那是他们最后一道防线,因此大多数女真人都很清楚,他们实际上已经退无可退。
困兽犹斗的鞑子爆发出最后的勇气和力量,许多甲兵直接站在道路两边的建筑物顶上,不管不顾的用重箭向道路上涌进的齐军平射。
一些神机兵停下脚步,在低级军官的口令下排成一排,然后就是一声哨响,火枪轰鸣硝烟弥漫,房屋顶上的鞑子纷纷跌落。
前方,一群鞑子甲兵逼迫阿哈们把从各处搜集来的床铺门板桌椅板凳全都堆在大街上,形成一道临时的防线。
然而这防线如同纸糊的一样,神机兵一轮齐射下去,瞬间就垮塌一半,还有几个倒霉鬼也被命中,惨叫着从上面滚下来。
随后,齐军选锋和锐士呐喊着一拥而上,一群绝望的鞑子甲兵也猛扑上来,双方在这临时防线顶端疯狂厮杀,不断有人从上面滚落,混乱中也没人分辨下来的是敌是友,所有人都是直接踩在这些人身上奋力向前。
忽然,那用各种木板临时搭建的防线承受不住双方几百甲兵的踩踏,一段段垮塌下来,上面正在交战的士兵全都猝不及防滚作一团。
防线一垮塌,后面的齐军与鞑子直接面对面,双方士兵略一愣神,然后同时举起手中武器,顿时铅弹和弓箭横飞,双方全都惨叫着倒下一片。
不过,这已经是鞑子最后的机动力量了,而齐军还在不断涌来,他们或挥舞刀剑或挺着长枪刺刀,前后相连,层层叠叠,剩下的鞑子再也支撑不住,迅速转身逃向身后的旧县衙。
更多鞑子丧失全部战斗意志,直接绕过县衙,向北门方向逃去。
盖州的防御已经彻底瓦解。
旧盖州县衙,这是一座5进的大院子,辽国时代,这里是盖州城最豪华的建筑,金国占领这里后,成了盖州追该驻防长官的私邸。
完颜宗干、完颜宗弼都曾经住过这里、完颜娄室、完颜银术可也住过,现在它属于纥石烈志宁。
并且大概也是他即将死去的地方。
纥石烈志宁坐在一张太师椅上,静静看着自己最后的亲卫登上旧县衙的外墙用弓箭与齐军火枪对射。
此时他身边还有接近三百人,都是三十岁上下,战技娴熟的精锐。
若是在以前,这些人甚至能击溃十倍以上的汉人军队,但现在肯定不行了。
墙外一阵火枪轰鸣,站在墙上的甲兵全被一扫而空,甚至有些打偏的铅弹还击穿了墙面。
剩下的亲卫一阵混乱,然后又是一群人登上墙头,继续拼死抵抗。
“最后时刻了。
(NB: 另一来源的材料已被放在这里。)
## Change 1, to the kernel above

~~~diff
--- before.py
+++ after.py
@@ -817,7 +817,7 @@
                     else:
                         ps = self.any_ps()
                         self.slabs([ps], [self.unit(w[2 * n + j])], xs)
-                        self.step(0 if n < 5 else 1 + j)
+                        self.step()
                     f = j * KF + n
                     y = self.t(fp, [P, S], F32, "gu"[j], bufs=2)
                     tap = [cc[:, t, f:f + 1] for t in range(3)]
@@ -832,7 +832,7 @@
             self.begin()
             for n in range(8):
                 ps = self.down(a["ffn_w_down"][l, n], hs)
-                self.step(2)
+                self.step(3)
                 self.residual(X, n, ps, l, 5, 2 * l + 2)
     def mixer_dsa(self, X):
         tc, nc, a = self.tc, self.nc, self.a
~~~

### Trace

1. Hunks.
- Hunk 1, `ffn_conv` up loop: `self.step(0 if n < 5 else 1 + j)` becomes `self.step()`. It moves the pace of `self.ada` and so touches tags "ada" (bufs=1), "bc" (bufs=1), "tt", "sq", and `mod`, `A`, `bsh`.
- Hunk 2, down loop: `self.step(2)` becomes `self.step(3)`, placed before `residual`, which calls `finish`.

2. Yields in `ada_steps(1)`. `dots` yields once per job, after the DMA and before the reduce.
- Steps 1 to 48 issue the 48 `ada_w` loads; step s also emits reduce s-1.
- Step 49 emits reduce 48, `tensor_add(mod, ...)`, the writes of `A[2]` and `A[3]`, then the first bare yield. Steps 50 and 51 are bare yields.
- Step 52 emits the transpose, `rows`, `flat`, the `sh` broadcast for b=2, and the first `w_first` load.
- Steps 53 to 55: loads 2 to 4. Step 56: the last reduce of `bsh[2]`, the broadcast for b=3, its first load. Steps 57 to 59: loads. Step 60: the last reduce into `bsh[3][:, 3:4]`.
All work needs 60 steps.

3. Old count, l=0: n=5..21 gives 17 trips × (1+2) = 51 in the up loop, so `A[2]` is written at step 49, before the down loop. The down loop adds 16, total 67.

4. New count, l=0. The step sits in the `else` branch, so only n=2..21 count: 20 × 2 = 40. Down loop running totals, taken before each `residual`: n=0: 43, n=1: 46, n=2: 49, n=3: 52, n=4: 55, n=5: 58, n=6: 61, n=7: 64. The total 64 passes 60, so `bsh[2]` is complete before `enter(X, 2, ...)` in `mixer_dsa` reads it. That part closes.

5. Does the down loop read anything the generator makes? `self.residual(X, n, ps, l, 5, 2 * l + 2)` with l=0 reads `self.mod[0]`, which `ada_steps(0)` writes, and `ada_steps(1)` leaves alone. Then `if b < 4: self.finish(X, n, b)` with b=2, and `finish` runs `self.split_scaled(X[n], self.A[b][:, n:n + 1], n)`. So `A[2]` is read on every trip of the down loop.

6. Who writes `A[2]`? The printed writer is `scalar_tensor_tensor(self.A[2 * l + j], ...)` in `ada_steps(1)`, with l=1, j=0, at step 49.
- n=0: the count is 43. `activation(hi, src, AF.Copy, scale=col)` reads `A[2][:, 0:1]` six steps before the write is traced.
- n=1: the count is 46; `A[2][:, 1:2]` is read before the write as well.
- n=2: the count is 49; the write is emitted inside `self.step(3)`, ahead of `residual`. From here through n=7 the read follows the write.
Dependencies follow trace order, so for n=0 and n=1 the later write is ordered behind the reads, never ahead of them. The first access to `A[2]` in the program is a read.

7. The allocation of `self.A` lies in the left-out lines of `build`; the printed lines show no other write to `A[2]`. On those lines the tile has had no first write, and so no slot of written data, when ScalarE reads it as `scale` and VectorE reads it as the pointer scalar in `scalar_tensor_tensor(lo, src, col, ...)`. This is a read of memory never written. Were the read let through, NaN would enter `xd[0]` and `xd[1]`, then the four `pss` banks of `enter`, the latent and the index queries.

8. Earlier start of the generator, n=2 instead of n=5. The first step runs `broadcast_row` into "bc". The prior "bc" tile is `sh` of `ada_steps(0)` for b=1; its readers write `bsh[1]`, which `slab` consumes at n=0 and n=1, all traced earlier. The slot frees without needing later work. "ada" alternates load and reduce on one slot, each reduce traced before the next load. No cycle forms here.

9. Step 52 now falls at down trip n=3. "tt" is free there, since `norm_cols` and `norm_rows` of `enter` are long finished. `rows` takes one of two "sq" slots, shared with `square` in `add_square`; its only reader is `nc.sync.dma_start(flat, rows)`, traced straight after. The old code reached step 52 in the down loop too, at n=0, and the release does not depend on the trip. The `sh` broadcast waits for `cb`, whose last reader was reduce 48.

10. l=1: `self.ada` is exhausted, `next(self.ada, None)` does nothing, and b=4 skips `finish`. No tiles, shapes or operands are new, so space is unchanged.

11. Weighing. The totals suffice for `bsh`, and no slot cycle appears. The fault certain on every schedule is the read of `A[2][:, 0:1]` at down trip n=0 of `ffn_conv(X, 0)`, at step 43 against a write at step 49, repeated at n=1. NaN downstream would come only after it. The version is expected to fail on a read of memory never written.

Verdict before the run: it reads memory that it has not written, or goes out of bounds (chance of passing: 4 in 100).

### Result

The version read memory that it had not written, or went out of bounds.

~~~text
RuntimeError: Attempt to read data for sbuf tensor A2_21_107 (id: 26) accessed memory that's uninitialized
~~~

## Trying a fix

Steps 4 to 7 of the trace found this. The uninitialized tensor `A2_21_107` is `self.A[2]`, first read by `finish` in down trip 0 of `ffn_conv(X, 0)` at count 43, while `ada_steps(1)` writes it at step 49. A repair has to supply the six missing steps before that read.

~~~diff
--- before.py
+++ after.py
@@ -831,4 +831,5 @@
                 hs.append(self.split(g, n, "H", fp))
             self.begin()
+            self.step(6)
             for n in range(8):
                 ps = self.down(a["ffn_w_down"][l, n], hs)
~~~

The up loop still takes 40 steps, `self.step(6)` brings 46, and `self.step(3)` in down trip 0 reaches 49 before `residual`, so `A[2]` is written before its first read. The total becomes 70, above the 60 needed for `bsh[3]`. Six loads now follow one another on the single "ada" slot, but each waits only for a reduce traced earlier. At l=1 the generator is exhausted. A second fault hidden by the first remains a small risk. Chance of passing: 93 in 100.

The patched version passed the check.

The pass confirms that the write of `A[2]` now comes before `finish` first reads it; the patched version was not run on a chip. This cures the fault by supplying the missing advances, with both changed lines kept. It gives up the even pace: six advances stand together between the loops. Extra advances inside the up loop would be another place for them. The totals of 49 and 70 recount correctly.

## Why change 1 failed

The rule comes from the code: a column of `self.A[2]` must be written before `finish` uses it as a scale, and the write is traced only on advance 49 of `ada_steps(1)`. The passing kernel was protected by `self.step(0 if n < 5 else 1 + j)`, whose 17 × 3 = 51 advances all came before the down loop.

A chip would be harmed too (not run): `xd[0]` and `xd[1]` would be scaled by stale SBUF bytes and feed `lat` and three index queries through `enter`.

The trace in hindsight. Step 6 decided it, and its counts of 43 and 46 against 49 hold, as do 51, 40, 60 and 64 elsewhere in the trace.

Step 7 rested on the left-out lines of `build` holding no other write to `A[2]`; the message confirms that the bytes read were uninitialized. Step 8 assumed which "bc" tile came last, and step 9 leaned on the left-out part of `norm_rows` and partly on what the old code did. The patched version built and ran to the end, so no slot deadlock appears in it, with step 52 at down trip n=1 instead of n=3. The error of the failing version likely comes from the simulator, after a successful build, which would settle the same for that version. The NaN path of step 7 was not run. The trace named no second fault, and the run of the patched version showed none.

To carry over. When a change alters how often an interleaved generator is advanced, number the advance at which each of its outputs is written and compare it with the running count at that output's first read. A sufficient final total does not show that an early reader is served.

”
纥石烈志宁平静的看着手下们不甘心的拼死抵抗,虽然这毫无意义,但这股气势总算鼓舞起其他人的斗志。
这个女真勃极烈敏捷的跳起来,拿起一张角弓,准备亲自登墙抵抗。
就在此时,外面一声炮响,一枚四斤铁弹直接撞开旧县衙的外墙,呼啸着横扫过来。
这枚炮弹正好擦在纥石烈志宁的腰间,把下半身全部血肉如同剃刀刮过一般剔去大半!
各种内脏哗啦啦全都淌了出来,纥石烈志宁趴在地上,双手紧紧扣住身下泥土,张大嘴巴,却疼的连惨叫声都发不出来了。